**About this task**
All lines with the word "activation" must be pulled from the entries below.

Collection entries

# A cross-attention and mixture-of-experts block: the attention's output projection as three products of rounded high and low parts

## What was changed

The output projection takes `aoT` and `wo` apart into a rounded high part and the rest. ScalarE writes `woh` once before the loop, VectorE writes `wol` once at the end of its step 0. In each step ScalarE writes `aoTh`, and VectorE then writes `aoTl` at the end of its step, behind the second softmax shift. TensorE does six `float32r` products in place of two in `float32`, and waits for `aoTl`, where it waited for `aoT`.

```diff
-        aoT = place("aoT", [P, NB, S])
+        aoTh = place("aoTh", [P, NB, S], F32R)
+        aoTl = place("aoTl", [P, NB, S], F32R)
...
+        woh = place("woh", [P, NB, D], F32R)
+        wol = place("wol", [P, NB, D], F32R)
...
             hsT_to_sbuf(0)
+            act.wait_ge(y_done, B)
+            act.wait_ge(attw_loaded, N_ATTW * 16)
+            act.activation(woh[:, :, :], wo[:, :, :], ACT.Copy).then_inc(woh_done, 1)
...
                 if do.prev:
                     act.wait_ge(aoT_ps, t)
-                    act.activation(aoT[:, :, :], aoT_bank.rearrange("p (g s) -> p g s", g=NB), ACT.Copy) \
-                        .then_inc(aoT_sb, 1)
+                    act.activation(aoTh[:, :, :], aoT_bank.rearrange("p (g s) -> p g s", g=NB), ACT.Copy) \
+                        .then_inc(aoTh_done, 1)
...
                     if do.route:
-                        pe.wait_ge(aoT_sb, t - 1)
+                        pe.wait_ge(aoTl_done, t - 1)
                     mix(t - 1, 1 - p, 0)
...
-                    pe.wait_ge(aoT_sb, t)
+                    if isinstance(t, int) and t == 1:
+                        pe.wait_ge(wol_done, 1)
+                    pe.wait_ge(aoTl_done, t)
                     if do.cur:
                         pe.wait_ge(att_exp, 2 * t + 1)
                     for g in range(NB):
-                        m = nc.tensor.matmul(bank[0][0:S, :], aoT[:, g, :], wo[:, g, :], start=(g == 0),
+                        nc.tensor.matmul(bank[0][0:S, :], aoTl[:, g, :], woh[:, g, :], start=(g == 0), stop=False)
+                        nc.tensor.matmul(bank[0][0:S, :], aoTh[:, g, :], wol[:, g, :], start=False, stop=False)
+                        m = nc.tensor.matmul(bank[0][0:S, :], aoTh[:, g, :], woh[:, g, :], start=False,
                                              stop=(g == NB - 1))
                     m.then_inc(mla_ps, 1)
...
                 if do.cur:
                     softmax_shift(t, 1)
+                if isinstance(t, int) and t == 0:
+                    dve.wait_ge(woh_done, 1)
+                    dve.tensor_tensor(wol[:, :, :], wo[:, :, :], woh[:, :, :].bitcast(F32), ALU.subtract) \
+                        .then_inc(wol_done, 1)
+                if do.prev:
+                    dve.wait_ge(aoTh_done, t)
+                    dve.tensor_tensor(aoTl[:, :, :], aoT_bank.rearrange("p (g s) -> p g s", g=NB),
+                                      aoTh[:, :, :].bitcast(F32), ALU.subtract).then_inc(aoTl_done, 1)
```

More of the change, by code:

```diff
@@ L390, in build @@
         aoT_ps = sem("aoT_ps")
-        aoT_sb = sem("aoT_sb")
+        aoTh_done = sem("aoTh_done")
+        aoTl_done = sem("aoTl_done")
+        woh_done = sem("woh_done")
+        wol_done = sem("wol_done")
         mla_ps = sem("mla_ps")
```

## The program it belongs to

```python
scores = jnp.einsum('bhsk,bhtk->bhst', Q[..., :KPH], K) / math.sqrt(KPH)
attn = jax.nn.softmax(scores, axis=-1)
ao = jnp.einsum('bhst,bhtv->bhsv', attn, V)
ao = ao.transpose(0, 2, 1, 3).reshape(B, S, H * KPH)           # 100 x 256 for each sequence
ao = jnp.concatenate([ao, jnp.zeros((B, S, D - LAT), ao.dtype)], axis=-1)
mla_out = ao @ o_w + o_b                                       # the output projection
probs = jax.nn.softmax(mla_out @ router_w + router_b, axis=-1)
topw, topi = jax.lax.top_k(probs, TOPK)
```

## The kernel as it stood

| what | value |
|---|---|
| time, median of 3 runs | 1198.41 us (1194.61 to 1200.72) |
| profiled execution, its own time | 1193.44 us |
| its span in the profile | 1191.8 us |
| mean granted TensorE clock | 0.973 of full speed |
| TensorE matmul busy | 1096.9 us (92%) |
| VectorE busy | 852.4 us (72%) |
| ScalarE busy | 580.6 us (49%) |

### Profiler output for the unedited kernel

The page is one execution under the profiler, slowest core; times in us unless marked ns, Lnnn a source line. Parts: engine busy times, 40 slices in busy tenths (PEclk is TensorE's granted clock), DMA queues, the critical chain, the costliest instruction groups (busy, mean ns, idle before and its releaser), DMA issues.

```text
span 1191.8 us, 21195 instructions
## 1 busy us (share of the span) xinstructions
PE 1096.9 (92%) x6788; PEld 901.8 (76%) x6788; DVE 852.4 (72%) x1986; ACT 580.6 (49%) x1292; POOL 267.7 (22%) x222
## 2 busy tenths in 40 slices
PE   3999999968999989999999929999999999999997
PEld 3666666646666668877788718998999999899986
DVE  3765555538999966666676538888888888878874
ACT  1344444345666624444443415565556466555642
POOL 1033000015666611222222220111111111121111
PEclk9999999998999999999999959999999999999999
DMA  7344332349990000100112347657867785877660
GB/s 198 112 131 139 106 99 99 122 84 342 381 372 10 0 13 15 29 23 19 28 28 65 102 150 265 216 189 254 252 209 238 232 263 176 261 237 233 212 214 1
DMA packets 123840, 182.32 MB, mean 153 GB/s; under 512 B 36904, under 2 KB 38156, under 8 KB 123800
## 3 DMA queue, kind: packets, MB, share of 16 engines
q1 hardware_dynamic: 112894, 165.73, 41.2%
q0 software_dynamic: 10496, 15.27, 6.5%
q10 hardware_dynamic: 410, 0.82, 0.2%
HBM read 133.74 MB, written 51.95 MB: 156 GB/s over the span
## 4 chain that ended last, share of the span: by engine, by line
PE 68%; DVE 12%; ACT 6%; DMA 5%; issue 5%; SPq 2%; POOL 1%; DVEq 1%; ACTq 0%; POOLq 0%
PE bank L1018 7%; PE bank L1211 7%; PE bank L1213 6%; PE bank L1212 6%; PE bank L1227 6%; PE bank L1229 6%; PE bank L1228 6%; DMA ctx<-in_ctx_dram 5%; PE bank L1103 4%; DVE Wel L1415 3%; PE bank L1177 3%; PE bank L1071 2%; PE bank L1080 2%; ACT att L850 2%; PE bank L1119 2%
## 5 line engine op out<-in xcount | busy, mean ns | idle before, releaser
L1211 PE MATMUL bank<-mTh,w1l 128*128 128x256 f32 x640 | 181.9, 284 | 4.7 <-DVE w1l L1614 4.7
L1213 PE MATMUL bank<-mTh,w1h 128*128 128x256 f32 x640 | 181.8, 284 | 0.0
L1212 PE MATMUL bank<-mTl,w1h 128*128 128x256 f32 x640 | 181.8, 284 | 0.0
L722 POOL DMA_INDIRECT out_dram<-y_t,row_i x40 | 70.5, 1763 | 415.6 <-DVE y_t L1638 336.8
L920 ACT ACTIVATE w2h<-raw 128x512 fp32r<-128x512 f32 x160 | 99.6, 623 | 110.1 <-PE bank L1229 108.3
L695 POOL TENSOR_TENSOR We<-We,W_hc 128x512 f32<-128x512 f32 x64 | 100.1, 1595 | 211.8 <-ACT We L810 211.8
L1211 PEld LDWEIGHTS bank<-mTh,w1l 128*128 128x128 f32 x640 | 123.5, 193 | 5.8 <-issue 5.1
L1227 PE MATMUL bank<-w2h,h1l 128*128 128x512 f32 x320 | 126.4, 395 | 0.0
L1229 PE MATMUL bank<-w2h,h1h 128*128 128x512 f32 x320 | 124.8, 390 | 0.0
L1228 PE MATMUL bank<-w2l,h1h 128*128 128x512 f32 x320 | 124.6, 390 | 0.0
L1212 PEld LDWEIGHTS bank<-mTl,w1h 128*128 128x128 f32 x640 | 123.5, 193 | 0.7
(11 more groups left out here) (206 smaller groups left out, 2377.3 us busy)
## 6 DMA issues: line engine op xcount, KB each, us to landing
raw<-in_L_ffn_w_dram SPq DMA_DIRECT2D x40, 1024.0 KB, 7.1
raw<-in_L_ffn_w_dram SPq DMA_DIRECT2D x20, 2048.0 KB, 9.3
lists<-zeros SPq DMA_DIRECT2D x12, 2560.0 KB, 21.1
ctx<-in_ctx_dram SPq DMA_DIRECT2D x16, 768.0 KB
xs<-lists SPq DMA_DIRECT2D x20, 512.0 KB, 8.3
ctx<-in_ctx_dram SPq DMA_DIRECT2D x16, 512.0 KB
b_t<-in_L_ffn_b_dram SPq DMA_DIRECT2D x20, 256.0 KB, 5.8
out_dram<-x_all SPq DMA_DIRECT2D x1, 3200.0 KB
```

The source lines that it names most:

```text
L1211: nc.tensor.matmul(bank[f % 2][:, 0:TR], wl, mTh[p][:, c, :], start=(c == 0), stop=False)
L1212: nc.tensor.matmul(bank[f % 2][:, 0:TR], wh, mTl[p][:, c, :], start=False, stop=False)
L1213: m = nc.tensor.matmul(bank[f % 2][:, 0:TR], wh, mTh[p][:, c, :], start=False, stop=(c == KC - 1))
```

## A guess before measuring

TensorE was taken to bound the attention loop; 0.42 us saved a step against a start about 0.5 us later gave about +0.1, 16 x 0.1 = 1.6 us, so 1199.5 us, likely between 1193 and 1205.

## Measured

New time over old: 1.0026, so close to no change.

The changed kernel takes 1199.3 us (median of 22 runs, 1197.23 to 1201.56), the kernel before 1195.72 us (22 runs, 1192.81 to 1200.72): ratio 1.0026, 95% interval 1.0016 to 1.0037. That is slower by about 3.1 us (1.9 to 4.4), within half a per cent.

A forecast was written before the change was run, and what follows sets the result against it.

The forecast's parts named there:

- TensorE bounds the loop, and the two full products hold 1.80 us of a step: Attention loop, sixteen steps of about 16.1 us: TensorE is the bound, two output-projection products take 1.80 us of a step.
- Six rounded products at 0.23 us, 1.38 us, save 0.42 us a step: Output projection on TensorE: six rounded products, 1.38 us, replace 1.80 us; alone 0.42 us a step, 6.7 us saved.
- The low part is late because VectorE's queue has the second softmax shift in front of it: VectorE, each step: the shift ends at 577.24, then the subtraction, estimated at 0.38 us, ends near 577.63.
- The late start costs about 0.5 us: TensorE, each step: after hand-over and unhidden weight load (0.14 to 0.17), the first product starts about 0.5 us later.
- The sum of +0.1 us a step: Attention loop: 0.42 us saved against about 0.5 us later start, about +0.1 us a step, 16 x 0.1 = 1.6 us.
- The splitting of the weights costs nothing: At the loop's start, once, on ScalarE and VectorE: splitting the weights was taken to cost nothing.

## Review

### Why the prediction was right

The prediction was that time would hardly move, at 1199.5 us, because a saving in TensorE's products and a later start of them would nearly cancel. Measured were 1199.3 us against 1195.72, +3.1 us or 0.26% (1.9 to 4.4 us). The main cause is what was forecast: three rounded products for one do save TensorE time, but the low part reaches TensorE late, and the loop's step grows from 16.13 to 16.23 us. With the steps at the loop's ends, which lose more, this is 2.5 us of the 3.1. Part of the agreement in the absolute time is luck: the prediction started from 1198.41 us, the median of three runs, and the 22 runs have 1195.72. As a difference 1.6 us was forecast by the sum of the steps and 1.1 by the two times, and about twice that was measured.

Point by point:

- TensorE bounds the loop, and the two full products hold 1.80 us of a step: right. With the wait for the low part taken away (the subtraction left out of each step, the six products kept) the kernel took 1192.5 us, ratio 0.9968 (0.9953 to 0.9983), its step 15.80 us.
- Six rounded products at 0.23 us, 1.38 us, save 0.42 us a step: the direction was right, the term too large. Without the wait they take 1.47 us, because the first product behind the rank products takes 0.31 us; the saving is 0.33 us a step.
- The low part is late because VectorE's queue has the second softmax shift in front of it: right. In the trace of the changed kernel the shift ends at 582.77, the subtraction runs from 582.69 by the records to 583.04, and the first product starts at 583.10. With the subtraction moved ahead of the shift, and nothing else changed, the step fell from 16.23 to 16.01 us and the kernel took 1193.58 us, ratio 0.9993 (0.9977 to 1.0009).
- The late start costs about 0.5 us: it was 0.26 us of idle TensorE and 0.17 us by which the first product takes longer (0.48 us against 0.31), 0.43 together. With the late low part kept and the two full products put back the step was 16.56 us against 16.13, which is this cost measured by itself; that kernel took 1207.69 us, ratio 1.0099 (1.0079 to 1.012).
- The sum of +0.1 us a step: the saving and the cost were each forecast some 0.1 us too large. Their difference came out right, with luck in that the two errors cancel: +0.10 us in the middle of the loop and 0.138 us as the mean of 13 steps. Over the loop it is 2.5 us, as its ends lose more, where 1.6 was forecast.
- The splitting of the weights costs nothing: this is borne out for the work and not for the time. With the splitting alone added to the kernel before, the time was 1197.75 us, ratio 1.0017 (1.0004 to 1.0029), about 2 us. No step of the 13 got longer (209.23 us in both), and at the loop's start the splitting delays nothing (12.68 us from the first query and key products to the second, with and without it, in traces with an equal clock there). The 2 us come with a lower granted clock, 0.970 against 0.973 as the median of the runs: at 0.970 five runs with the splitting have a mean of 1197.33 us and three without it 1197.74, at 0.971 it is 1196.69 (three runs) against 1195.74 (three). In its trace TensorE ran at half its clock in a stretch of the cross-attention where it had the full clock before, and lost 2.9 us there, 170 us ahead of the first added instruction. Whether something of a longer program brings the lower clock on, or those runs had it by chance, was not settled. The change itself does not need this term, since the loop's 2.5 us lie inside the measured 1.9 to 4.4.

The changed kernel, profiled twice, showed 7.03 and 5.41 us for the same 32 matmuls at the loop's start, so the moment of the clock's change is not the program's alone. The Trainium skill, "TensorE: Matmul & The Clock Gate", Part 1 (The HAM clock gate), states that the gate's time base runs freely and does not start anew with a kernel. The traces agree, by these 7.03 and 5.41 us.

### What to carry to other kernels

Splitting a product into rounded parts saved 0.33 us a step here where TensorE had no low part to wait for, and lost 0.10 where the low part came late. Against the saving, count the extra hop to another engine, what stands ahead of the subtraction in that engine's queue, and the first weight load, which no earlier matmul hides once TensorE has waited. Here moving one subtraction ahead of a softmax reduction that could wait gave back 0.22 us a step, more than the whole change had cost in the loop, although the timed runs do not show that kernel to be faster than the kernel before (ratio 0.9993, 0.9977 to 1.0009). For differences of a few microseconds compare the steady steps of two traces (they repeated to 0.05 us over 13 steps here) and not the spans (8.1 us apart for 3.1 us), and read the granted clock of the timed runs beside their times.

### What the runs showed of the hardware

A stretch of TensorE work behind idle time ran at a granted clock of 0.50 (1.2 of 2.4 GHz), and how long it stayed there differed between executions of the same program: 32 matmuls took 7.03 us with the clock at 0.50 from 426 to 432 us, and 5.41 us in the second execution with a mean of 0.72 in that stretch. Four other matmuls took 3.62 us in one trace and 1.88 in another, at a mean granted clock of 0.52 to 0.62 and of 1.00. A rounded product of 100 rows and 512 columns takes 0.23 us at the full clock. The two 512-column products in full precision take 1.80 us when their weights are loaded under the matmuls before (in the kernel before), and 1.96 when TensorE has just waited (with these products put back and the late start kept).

**Answer box**
+            act.activation(woh[:, :, :], wo[:, :, :], ACT.Copy).then_inc(woh_done, 1)
-                    act.activation(aoT[:, :, :], aoT_bank.rearrange("p (g s) -> p g s", g=NB), ACT.Copy) \
+                    act.activation(aoTh[:, :, :], aoT_bank.rearrange("p (g s) -> p g s", g=NB), ACT.Copy) \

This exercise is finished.